The following is a
generalization of the passing trains problem, with several solutions
actually presented by participants in the Algebraic Thinking Institute.
Assume that trains between City A and City B leave each city every
hour on the hour, with no stops. Due to a difference in elevation,
the trip from A to B takes 5 hours, but the trip from B to A takes
6 hours. We are on a train going from A to B. How many trains will
we pass on our trip?
Just as our train leaves A, one from B is pulling into the station.
We will agree to count this as a “passing”. Similarly,
when we arrive at B there is a train just pulling out of that station,
and we will count that one too.
Solution 1. When our train leaves A, there are already 7 trains
on the tracks approaching ours, spaced evenly along the tracks
as shown and labeled by the number of hours since they left B.
During the 5 hours we are traveling, 5 more trains will leave B.
We pass all 12 = 7 + 5 of them.
It is no harder to solve this problem if the given numbers 5 and
6 are replaced by any whole numbers m and n. The answer in that
case is m + n + 1. In particular, if we reverse the numbers, so
that our trip from A to B takes 6 hours and the trip back takes
5, the number of trains we pass is the same.
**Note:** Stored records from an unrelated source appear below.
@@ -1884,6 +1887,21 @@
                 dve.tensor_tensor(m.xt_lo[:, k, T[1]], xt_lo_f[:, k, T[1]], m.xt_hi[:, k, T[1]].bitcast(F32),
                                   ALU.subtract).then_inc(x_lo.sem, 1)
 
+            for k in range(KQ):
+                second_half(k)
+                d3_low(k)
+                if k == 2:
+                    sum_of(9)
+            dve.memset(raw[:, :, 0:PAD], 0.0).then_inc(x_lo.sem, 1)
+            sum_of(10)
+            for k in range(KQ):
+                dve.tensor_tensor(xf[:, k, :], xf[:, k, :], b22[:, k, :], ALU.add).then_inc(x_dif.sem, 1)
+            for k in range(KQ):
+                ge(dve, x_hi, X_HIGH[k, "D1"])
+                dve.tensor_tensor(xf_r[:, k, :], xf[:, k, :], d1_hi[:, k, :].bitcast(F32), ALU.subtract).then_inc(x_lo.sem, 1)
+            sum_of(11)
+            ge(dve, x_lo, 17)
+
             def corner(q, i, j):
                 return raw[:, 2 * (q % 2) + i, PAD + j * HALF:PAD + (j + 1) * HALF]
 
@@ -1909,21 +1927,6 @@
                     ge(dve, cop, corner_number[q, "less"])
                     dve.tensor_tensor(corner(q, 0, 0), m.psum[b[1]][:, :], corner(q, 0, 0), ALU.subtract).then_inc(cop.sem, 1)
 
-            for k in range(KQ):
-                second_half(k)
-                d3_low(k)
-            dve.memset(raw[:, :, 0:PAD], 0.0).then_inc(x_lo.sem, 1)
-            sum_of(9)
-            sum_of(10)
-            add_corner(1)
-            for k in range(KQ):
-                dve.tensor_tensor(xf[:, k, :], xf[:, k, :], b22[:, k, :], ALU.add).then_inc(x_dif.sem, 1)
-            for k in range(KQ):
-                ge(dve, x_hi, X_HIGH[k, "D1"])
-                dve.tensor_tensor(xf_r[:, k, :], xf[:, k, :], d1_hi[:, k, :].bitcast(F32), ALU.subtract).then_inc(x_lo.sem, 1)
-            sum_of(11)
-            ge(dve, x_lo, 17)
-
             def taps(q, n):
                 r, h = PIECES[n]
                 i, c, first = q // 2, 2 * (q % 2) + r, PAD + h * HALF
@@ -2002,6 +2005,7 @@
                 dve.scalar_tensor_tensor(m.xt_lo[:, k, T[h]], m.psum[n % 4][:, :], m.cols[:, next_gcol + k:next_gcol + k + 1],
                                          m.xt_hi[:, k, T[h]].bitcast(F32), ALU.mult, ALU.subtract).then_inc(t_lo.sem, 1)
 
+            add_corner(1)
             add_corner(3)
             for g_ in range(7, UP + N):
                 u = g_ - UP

Solution 2. Same as solution 1, but picture the 5 extra trains
which have not yet left the station at B as being lined up behind
the station, traveling toward it. In the above diagram these
would be to the right of B, labeled –1, -2, -3, -4, and –5.
During our trip we pass the entire line of 12 trains. The distance
on a number line from –5 to 6 is 11; there are 11 equal
gaps between the 12 trains.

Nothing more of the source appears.